/---

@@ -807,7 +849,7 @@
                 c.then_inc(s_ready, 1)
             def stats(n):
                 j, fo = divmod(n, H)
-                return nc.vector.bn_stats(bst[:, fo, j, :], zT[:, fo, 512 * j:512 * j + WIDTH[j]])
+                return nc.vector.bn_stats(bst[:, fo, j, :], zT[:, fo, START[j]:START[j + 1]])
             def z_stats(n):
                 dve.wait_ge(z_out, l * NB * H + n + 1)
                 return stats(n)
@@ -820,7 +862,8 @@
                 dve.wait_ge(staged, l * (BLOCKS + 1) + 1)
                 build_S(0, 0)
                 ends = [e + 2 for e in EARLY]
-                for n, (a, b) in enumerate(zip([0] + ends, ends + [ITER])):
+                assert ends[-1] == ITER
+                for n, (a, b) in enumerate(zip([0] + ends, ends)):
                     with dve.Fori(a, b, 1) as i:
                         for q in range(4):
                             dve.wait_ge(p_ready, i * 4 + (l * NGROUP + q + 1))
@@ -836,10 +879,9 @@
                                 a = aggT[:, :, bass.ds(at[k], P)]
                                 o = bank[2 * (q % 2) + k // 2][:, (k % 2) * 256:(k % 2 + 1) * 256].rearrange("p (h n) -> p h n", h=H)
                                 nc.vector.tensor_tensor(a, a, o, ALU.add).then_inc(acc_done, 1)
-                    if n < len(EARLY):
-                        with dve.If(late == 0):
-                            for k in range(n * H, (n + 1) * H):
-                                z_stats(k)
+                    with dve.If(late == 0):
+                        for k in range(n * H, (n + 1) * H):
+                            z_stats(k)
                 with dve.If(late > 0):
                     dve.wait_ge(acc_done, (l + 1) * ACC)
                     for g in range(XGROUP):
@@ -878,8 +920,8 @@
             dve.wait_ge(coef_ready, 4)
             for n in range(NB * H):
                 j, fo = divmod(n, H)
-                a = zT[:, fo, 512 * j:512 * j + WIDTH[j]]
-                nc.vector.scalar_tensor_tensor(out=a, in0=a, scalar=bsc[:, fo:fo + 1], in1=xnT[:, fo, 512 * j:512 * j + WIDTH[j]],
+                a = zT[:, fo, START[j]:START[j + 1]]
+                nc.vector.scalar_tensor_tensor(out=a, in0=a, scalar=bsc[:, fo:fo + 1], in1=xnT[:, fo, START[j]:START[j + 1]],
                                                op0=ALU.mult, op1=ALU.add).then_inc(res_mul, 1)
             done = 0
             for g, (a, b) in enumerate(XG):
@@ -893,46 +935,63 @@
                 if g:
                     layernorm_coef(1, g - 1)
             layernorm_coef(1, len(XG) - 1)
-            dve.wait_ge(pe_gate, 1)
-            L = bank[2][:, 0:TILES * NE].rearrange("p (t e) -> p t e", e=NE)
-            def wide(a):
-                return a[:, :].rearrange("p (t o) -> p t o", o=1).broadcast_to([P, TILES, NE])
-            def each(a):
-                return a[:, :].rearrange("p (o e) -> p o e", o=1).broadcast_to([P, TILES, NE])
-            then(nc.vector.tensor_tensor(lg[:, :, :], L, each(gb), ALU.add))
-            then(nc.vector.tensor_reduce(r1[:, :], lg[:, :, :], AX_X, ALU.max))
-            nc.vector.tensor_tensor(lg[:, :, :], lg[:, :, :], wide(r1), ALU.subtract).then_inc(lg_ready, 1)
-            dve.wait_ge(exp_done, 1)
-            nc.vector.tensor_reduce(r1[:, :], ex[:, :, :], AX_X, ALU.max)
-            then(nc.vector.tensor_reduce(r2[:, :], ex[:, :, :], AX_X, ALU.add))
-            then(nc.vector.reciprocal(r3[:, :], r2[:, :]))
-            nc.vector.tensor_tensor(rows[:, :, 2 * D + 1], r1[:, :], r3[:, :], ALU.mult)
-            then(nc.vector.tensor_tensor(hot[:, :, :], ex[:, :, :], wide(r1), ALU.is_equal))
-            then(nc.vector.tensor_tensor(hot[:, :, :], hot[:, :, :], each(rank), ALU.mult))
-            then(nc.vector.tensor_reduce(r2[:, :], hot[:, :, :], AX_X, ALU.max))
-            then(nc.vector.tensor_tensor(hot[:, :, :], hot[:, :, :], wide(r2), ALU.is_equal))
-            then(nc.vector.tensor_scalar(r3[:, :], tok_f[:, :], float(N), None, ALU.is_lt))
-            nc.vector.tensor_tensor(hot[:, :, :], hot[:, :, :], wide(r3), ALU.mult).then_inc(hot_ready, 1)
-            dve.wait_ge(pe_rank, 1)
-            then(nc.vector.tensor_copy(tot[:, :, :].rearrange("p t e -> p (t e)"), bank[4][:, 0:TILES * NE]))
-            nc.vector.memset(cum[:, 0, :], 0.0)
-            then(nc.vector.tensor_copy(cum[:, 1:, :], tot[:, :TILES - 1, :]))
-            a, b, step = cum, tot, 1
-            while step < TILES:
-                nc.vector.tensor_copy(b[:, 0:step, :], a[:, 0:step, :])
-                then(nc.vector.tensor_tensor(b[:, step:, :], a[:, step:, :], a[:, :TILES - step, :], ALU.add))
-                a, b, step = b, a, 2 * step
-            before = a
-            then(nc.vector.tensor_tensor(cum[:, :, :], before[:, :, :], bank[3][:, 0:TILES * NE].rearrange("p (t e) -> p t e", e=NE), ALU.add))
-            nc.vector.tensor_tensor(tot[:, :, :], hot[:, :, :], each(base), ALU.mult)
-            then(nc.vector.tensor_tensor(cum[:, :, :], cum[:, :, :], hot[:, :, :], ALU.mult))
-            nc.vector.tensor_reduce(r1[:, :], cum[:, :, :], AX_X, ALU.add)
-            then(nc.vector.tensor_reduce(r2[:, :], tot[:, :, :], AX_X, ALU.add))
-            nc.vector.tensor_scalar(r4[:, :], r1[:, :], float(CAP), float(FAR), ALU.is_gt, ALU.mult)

\---

> _What the exercise asks_: Your task is to set down all of the entries exactly as they appear.

> _Problem solution_:
@@ -807,7 +849,7 @@
                 c.then_inc(s_ready, 1)
             def stats(n):
                 j, fo = divmod(n, H)
-                return nc.vector.bn_stats(bst[:, fo, j, :], zT[:, fo, 512 * j:512 * j + WIDTH[j]])
+                return nc.vector.bn_stats(bst[:, fo, j, :], zT[:, fo, START[j]:START[j + 1]])
             def z_stats(n):
                 dve.wait_ge(z_out, l * NB * H + n + 1)
                 return stats(n)
@@ -820,7 +862,8 @@
                 dve.wait_ge(staged, l * (BLOCKS + 1) + 1)
                 build_S(0, 0)
                 ends = [e + 2 for e in EARLY]
-                for n, (a, b) in enumerate(zip([0] + ends, ends + [ITER])):
+                assert ends[-1] == ITER
+                for n, (a, b) in enumerate(zip([0] + ends, ends)):
                     with dve.Fori(a, b, 1) as i:
                         for q in range(4):
                             dve.wait_ge(p_ready, i * 4 + (l * NGROUP + q + 1))
@@ -836,10 +879,9 @@
                                 a = aggT[:, :, bass.ds(at[k], P)]
                                 o = bank[2 * (q % 2) + k // 2][:, (k % 2) * 256:(k % 2 + 1) * 256].rearrange("p (h n) -> p h n", h=H)
                                 nc.vector.tensor_tensor(a, a, o, ALU.add).then_inc(acc_done, 1)
-                    if n < len(EARLY):
-                        with dve.If(late == 0):
-                            for k in range(n * H, (n + 1) * H):
-                                z_stats(k)
+                    with dve.If(late == 0):
+                        for k in range(n * H, (n + 1) * H):
+                            z_stats(k)
                 with dve.If(late > 0):
                     dve.wait_ge(acc_done, (l + 1) * ACC)
                     for g in range(XGROUP):
@@ -878,8 +920,8 @@
             dve.wait_ge(coef_ready, 4)
             for n in range(NB * H):
                 j, fo = divmod(n, H)
-                a = zT[:, fo, 512 * j:512 * j + WIDTH[j]]
-                nc.vector.scalar_tensor_tensor(out=a, in0=a, scalar=bsc[:, fo:fo + 1], in1=xnT[:, fo, 512 * j:512 * j + WIDTH[j]],
+                a = zT[:, fo, START[j]:START[j + 1]]
+                nc.vector.scalar_tensor_tensor(out=a, in0=a, scalar=bsc[:, fo:fo + 1], in1=xnT[:, fo, START[j]:START[j + 1]],
                                                op0=ALU.mult, op1=ALU.add).then_inc(res_mul, 1)
             done = 0
             for g, (a, b) in enumerate(XG):
@@ -893,46 +935,63 @@
                 if g:
                     layernorm_coef(1, g - 1)
             layernorm_coef(1, len(XG) - 1)
-            dve.wait_ge(pe_gate, 1)
-            L = bank[2][:, 0:TILES * NE].rearrange("p (t e) -> p t e", e=NE)
-            def wide(a):
-                return a[:, :].rearrange("p (t o) -> p t o", o=1).broadcast_to([P, TILES, NE])
-            def each(a):
-                return a[:, :].rearrange("p (o e) -> p o e", o=1).broadcast_to([P, TILES, NE])
-            then(nc.vector.tensor_tensor(lg[:, :, :], L, each(gb), ALU.add))
-            then(nc.vector.tensor_reduce(r1[:, :], lg[:, :, :], AX_X, ALU.max))
-            nc.vector.tensor_tensor(lg[:, :, :], lg[:, :, :], wide(r1), ALU.subtract).then_inc(lg_ready, 1)
-            dve.wait_ge(exp_done, 1)
-            nc.vector.tensor_reduce(r1[:, :], ex[:, :, :], AX_X, ALU.max)
-            then(nc.vector.tensor_reduce(r2[:, :], ex[:, :, :], AX_X, ALU.add))
-            then(nc.vector.reciprocal(r3[:, :], r2[:, :]))
-            nc.vector.tensor_tensor(rows[:, :, 2 * D + 1], r1[:, :], r3[:, :], ALU.mult)
-            then(nc.vector.tensor_tensor(hot[:, :, :], ex[:, :, :], wide(r1), ALU.is_equal))
-            then(nc.vector.tensor_tensor(hot[:, :, :], hot[:, :, :], each(rank), ALU.mult))
-            then(nc.vector.tensor_reduce(r2[:, :], hot[:, :, :], AX_X, ALU.max))
-            then(nc.vector.tensor_tensor(hot[:, :, :], hot[:, :, :], wide(r2), ALU.is_equal))
-            then(nc.vector.tensor_scalar(r3[:, :], tok_f[:, :], float(N), None, ALU.is_lt))
-            nc.vector.tensor_tensor(hot[:, :, :], hot[:, :, :], wide(r3), ALU.mult).then_inc(hot_ready, 1)
-            dve.wait_ge(pe_rank, 1)
-            then(nc.vector.tensor_copy(tot[:, :, :].rearrange("p t e -> p (t e)"), bank[4][:, 0:TILES * NE]))
-            nc.vector.memset(cum[:, 0, :], 0.0)
-            then(nc.vector.tensor_copy(cum[:, 1:, :], tot[:, :TILES - 1, :]))
-            a, b, step = cum, tot, 1
-            while step < TILES:
-                nc.vector.tensor_copy(b[:, 0:step, :], a[:, 0:step, :])
-                then(nc.vector.tensor_tensor(b[:, step:, :], a[:, step:, :], a[:, :TILES - step, :], ALU.add))
-                a, b, step = b, a, 2 * step
-            before = a
-            then(nc.vector.tensor_tensor(cum[:, :, :], before[:, :, :], bank[3][:, 0:TILES * NE].rearrange("p (t e) -> p t e", e=NE), ALU.add))
-            nc.vector.tensor_tensor(tot[:, :, :], hot[:, :, :], each(base), ALU.mult)
-            then(nc.vector.tensor_tensor(cum[:, :, :], cum[:, :, :], hot[:, :, :], ALU.mult))
-            nc.vector.tensor_reduce(r1[:, :], cum[:, :, :], AX_X, ALU.add)
-            then(nc.vector.tensor_reduce(r2[:, :], tot[:, :, :], AX_X, ALU.add))
-            nc.vector.tensor_scalar(r4[:, :], r1[:, :], float(CAP), float(FAR), ALU.is_gt, ALU.mult)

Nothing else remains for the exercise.